[Records contained in a dataset]
□ □ □

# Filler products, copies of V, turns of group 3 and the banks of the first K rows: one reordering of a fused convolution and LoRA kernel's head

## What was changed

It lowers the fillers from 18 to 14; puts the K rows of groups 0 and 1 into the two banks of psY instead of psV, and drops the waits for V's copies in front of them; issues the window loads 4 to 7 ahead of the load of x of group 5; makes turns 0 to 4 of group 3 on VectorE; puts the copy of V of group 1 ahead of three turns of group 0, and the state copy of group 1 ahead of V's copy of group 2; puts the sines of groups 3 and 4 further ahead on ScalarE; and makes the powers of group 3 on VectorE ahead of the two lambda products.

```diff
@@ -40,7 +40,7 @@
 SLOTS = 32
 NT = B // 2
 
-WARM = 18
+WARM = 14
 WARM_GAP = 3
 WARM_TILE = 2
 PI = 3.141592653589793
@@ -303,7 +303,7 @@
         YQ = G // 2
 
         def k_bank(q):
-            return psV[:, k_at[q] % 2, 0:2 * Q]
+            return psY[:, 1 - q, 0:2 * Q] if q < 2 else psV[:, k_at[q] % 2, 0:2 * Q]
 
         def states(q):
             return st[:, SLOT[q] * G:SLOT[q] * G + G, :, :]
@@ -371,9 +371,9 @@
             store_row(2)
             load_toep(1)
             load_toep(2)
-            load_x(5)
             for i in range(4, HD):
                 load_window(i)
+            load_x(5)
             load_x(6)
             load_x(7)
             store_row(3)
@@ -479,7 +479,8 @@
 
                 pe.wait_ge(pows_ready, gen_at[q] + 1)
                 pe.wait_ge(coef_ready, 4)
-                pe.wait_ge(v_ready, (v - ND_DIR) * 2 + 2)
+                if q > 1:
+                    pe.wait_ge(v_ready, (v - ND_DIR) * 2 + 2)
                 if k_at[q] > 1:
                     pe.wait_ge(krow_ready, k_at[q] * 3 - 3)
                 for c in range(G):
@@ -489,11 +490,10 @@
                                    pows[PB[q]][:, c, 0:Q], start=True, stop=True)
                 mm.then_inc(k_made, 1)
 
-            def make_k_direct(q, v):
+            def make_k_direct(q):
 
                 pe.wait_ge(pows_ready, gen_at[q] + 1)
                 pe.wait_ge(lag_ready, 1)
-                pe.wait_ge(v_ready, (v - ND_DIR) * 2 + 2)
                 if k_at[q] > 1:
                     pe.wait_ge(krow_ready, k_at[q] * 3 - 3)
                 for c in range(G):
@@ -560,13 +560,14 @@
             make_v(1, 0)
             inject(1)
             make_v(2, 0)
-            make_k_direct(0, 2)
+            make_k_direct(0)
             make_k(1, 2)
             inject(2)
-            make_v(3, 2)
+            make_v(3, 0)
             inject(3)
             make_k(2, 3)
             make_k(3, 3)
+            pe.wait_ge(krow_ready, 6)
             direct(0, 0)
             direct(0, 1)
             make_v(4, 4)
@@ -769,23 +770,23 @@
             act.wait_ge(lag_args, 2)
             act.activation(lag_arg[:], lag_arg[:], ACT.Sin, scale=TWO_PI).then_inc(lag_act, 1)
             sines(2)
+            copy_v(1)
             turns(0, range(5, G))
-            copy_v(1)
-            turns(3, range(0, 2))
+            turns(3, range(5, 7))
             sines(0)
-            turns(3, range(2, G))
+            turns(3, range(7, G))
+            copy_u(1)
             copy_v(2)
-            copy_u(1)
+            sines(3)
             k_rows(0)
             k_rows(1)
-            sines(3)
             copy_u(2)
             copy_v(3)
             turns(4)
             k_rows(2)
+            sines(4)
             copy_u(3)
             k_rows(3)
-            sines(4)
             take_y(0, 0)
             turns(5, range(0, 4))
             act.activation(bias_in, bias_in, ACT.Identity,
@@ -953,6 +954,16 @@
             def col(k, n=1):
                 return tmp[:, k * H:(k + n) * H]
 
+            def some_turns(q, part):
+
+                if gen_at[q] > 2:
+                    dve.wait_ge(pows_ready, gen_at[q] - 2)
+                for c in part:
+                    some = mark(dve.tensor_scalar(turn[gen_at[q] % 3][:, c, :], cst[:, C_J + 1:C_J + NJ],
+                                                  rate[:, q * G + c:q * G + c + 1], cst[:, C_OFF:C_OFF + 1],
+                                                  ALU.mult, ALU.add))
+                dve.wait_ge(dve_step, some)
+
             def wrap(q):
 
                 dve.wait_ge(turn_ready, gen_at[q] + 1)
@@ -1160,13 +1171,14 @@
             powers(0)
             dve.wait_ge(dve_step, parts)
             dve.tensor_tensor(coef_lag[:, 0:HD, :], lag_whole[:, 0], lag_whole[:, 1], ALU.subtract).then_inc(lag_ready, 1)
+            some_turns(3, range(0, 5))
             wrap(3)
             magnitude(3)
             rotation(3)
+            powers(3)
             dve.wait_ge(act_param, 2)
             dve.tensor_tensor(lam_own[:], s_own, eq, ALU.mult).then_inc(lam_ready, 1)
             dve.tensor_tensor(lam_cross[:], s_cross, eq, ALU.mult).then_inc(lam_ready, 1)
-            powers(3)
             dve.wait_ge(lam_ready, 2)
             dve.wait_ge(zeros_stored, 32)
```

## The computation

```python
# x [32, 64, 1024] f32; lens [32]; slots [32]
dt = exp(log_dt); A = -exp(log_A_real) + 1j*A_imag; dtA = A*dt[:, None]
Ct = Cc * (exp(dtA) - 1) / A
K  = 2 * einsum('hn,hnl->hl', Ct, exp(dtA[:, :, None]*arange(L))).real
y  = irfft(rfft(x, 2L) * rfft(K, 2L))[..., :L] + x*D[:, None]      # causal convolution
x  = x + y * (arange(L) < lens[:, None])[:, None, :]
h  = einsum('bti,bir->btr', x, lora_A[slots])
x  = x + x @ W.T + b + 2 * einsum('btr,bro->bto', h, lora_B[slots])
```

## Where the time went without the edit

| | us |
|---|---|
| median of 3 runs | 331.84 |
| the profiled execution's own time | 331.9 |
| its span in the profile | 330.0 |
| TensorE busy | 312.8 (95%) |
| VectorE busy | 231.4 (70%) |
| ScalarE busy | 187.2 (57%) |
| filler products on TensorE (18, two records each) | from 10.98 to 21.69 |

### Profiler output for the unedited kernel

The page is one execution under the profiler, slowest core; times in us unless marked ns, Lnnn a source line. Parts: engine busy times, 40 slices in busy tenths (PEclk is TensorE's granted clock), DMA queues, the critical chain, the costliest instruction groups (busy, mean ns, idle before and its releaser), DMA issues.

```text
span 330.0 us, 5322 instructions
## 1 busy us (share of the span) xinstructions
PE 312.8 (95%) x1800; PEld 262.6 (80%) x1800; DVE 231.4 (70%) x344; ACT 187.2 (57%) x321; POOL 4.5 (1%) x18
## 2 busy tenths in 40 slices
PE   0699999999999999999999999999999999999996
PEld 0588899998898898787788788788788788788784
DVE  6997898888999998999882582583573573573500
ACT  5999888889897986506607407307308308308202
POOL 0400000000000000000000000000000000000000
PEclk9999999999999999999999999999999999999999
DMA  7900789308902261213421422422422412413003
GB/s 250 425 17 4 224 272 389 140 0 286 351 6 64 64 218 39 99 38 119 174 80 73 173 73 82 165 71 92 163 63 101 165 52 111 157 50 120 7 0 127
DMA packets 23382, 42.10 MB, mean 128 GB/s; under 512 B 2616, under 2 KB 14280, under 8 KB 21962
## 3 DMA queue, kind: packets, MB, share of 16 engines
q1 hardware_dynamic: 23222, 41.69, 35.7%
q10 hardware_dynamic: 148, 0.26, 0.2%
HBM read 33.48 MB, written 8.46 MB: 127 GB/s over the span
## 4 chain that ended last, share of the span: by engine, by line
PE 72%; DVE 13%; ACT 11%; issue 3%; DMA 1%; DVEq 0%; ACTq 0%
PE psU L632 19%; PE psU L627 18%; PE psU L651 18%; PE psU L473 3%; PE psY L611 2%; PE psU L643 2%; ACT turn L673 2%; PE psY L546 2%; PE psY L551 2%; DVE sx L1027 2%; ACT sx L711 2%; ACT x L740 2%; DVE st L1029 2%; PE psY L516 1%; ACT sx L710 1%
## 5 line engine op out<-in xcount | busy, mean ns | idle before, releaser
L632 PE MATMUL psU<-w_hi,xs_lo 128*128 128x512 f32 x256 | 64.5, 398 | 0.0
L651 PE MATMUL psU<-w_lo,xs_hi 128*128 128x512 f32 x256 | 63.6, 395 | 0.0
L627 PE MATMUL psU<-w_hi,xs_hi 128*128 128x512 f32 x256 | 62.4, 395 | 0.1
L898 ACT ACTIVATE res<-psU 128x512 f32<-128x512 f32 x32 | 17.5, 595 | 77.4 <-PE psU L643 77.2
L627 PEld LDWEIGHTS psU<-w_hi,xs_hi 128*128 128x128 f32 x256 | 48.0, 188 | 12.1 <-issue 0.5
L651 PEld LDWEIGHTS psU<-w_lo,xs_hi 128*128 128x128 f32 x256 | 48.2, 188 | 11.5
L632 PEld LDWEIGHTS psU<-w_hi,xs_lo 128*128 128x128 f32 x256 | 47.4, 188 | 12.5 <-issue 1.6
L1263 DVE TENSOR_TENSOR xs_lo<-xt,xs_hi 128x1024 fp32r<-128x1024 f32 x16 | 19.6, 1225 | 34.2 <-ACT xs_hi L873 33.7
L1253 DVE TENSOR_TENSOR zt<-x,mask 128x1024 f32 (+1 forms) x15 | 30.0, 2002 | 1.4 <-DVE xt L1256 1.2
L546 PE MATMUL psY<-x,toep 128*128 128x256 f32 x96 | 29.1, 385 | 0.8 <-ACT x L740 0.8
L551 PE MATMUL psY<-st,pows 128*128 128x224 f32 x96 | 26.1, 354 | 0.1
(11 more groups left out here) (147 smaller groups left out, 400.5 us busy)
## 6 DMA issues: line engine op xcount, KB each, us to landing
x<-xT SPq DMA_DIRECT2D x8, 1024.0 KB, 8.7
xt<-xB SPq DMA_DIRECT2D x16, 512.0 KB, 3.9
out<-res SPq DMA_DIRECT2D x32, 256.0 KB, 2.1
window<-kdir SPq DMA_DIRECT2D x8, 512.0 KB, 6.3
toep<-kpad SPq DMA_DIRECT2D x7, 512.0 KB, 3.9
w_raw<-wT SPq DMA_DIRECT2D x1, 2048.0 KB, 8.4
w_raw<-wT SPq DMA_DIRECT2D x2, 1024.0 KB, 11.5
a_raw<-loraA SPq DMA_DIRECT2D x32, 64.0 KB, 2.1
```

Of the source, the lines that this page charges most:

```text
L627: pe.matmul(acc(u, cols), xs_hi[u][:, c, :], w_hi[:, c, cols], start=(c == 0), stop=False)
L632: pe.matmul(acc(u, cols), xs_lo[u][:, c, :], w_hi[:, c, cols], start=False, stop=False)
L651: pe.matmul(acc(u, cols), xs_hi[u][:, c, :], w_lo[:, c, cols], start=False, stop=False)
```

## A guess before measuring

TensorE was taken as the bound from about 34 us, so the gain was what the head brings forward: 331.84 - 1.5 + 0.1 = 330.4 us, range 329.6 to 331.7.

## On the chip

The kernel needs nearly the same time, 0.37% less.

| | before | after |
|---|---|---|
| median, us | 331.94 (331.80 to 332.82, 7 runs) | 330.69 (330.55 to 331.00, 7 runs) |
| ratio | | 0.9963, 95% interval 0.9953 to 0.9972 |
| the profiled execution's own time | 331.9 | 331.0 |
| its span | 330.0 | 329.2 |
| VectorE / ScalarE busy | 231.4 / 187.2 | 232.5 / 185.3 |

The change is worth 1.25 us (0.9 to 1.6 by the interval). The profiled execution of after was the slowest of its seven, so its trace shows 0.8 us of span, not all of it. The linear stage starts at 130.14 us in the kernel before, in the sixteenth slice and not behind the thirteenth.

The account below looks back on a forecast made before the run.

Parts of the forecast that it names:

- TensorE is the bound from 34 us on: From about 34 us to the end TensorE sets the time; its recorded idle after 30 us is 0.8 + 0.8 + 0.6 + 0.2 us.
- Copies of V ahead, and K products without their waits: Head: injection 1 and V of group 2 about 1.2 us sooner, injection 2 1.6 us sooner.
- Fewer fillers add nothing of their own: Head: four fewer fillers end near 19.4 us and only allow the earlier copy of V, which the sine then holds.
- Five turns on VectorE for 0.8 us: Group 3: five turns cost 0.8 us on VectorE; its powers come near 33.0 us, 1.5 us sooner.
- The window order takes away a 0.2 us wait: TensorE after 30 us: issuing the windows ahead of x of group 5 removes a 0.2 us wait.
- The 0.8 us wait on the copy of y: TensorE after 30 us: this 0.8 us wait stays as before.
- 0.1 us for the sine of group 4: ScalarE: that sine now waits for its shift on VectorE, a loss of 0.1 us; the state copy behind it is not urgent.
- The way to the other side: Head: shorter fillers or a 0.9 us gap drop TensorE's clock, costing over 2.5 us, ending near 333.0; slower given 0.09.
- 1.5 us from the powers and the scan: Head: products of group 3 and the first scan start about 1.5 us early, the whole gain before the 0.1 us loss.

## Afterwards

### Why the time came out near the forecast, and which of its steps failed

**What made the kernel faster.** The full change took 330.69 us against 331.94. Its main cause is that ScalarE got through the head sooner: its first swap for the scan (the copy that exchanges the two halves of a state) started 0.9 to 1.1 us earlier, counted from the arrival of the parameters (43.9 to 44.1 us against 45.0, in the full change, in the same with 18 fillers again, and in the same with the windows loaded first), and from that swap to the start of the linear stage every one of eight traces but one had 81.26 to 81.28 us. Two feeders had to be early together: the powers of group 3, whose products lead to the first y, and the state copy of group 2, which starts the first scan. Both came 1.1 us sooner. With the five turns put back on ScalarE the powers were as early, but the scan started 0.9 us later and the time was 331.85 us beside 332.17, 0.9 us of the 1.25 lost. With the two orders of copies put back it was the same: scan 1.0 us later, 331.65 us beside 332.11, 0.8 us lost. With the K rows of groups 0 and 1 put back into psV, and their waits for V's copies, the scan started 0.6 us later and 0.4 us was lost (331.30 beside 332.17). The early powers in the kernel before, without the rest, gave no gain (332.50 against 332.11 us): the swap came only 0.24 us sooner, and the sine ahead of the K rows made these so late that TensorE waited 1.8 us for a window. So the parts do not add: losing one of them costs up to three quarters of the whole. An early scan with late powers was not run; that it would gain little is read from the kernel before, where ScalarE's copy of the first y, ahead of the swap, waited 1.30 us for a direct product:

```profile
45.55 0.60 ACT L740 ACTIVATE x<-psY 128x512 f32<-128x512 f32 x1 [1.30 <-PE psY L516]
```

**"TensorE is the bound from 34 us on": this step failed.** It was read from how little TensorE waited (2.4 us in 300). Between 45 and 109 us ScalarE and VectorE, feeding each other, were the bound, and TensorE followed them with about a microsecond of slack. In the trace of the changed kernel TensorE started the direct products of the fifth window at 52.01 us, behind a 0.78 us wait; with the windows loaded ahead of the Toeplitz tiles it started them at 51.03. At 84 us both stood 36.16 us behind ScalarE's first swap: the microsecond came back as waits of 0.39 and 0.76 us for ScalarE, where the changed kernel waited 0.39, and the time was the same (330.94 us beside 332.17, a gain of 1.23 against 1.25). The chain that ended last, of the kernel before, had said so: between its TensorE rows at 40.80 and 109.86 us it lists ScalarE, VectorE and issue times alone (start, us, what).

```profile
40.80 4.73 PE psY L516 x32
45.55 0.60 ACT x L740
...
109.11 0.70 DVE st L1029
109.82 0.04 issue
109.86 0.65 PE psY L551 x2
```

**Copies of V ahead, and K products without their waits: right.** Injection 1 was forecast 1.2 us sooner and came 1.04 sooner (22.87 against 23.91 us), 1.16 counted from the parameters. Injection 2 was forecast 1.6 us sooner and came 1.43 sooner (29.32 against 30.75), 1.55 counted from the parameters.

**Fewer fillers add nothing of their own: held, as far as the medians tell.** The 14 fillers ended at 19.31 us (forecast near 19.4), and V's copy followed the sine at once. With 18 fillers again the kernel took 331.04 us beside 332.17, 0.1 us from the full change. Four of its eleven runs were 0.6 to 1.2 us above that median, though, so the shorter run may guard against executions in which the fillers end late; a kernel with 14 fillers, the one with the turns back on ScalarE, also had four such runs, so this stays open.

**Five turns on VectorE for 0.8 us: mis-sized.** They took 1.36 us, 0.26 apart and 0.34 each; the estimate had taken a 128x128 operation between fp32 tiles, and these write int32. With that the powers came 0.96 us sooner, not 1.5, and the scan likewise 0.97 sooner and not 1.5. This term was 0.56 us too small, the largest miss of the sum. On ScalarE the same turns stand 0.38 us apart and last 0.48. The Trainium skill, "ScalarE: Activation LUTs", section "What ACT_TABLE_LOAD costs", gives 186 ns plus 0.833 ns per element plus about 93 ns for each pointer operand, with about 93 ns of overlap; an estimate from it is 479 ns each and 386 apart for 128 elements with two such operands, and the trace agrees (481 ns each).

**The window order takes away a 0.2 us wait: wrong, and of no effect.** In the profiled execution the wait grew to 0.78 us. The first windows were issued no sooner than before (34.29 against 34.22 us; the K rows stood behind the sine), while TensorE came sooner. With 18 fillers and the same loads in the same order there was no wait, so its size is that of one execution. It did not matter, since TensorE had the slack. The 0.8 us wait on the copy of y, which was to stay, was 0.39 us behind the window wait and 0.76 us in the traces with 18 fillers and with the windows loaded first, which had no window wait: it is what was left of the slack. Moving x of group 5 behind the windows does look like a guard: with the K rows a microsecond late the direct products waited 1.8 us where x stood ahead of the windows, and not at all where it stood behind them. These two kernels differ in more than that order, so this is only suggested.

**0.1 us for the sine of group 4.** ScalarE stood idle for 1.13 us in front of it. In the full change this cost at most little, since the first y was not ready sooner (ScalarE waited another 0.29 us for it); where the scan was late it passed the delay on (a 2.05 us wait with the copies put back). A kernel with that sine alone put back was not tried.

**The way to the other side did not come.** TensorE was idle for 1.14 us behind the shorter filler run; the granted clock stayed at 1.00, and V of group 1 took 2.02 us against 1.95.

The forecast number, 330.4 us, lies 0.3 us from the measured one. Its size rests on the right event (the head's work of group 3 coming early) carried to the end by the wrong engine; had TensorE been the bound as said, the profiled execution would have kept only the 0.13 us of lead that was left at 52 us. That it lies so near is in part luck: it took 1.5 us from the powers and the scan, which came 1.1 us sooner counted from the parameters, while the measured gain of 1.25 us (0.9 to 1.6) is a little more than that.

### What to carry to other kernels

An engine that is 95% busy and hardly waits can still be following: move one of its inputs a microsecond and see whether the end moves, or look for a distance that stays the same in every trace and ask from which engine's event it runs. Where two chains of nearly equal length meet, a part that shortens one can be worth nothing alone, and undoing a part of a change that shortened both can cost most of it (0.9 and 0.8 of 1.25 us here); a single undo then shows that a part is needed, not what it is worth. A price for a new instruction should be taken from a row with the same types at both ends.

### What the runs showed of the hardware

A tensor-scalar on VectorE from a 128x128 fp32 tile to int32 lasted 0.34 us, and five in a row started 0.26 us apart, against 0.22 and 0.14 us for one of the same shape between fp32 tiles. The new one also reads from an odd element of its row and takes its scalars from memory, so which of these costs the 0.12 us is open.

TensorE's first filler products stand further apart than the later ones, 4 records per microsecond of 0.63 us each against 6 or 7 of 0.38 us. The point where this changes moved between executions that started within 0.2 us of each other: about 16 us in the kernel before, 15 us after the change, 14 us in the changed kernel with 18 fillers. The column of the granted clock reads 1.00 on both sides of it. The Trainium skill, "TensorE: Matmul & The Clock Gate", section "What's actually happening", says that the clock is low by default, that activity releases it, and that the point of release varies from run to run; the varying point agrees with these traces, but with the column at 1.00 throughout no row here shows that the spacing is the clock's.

□ □ □

> [Assignment]:
Word for word, restate the lines of the data above that fall between the line holding "- TensorE is" and the line holding "- Copies of", inclusive, and no other lines.

> [Your response]:
- TensorE is the bound from 34 us on: From about 34 us to the end TensorE sets the time; its recorded idle after 30 us is 0.8 + 0.8 + 0.6 + 0.2 us.
- Copies of V ahead, and K products without their waits: Head: injection 1 and V of group 2 about 1.2 us sooner, injection 2 1.6 us sooner.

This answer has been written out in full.